O advogado criminalista, professor e doutor em Criminologia e Direito Criminal pela Universidade do Estado do Rio de Janeiro (UERJ), Reinaldo Santos de Almeida, pontua que a saída temporária é fundamental no processo de ressocialização dos presos e funciona como uma ferramenta de política criminal que visa a redução da reincidência:
— Os beneficiários são presos que cumprem regime semiaberto, com bom comportamento e que já tenham cumprido parte da pena. A Visita Periódica ao Lar (VPL) oferece ao preso a oportunidade de reconectar-se com o ambiente externo e fortalecer laços familiares e comunitários, elementos essenciais para a reintegração social efetiva. Ela funciona também como uma experiência para a capacidade do indivíduo de adaptar-se às normas sociais fora do ambiente prisional.

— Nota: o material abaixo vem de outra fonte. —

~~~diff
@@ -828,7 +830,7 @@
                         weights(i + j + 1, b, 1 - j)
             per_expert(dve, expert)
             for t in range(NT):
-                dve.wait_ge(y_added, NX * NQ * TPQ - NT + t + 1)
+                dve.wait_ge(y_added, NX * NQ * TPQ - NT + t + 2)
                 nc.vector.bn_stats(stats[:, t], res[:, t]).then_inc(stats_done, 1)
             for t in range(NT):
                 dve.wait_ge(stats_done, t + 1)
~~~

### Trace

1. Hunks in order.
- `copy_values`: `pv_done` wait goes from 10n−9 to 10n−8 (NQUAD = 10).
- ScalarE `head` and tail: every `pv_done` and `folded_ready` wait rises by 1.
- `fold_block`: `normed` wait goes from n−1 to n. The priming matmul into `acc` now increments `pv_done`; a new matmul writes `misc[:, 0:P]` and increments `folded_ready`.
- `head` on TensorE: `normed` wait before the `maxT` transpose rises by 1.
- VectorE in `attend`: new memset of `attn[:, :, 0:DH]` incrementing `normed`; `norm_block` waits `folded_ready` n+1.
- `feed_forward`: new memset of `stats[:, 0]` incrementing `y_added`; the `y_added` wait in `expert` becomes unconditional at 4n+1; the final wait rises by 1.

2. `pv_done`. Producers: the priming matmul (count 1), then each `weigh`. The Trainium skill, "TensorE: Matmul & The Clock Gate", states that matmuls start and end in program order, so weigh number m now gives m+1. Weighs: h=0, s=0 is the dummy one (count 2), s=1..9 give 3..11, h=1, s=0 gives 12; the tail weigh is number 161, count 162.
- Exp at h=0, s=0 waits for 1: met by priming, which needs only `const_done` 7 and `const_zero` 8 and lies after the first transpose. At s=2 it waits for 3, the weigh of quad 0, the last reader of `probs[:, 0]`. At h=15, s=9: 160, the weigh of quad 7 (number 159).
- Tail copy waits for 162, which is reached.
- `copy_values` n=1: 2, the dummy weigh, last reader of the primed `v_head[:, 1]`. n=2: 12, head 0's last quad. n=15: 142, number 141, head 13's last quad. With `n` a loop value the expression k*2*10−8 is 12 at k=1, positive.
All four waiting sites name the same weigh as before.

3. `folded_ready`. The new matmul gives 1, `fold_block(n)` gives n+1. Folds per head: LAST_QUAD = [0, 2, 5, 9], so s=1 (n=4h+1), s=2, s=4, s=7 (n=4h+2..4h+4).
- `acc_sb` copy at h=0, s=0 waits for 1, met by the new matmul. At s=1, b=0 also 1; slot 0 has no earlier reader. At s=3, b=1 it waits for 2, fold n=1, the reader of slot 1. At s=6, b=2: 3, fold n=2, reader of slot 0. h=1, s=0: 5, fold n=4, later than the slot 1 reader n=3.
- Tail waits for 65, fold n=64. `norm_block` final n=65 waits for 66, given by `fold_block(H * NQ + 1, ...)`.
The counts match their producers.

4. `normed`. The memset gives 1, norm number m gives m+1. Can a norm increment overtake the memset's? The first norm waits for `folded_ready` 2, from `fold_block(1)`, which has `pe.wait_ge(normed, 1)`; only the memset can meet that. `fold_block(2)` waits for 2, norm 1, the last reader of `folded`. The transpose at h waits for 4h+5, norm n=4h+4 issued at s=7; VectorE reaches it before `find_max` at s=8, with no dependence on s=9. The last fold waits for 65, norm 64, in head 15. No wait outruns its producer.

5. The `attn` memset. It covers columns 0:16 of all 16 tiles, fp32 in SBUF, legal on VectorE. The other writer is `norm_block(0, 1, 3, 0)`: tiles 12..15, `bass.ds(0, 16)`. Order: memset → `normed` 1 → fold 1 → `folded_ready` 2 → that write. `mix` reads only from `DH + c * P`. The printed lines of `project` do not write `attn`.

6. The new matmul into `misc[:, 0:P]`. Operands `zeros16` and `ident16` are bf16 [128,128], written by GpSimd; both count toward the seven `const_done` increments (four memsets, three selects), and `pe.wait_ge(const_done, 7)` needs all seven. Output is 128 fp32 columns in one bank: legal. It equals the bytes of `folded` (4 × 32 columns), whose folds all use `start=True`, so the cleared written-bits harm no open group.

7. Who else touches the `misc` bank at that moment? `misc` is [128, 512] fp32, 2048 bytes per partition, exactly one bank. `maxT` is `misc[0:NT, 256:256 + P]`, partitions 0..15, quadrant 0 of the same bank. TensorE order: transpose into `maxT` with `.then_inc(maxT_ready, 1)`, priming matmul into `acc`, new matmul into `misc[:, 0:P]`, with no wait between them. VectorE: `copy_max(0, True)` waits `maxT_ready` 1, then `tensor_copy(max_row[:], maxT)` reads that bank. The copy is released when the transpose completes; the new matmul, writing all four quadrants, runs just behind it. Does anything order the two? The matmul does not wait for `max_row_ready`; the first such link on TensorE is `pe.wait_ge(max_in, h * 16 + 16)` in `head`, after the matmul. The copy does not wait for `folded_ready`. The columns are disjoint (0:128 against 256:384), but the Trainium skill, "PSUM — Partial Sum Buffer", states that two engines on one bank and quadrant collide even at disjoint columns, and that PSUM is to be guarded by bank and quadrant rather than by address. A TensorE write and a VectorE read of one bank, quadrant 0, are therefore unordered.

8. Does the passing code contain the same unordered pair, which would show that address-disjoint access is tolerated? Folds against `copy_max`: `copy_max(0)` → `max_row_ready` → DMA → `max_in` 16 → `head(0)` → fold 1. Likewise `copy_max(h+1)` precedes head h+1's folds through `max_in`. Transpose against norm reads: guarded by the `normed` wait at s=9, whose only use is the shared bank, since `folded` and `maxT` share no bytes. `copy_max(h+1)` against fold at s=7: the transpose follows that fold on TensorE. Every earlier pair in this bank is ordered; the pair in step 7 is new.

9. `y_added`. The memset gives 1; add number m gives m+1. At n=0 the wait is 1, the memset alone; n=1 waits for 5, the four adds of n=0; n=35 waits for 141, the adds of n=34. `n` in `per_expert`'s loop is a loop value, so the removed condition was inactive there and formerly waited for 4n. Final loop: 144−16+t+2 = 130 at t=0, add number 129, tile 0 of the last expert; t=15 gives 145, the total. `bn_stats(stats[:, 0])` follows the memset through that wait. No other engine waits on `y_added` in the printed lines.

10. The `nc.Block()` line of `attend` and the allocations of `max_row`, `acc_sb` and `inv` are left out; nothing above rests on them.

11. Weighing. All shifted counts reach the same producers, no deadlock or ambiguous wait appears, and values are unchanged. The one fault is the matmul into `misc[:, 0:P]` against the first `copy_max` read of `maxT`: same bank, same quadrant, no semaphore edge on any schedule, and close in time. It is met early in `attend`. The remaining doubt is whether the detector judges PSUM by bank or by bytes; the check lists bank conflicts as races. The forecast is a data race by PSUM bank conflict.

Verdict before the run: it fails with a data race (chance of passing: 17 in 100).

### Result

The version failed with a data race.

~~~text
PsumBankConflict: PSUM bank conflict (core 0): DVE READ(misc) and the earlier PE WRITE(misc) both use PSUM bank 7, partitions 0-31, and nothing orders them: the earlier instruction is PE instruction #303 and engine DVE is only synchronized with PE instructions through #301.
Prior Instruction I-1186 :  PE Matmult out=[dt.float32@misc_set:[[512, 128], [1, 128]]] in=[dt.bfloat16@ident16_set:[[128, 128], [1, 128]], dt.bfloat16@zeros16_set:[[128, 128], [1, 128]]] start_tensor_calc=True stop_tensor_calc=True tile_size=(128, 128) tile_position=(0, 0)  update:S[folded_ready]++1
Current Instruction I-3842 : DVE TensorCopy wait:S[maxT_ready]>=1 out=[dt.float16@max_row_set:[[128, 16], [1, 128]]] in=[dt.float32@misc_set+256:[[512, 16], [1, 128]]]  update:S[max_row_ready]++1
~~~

Ele explica que para decidir favoravelmente pelo benefício, a Justiça leva mais em consideração o comportamento do preso durante a execução da pena do que em sua vida pregressa:
— No entanto, aspectos como envolvimento em crimes organizados ou exercício de liderança em comunidades podem ser considerados pelo juiz ao avaliar o risco de fuga, ou de cometimento de novos crimes durante a saída. Essa avaliação é individualizada e depende da análise detalhada do caso concreto — afirma ele.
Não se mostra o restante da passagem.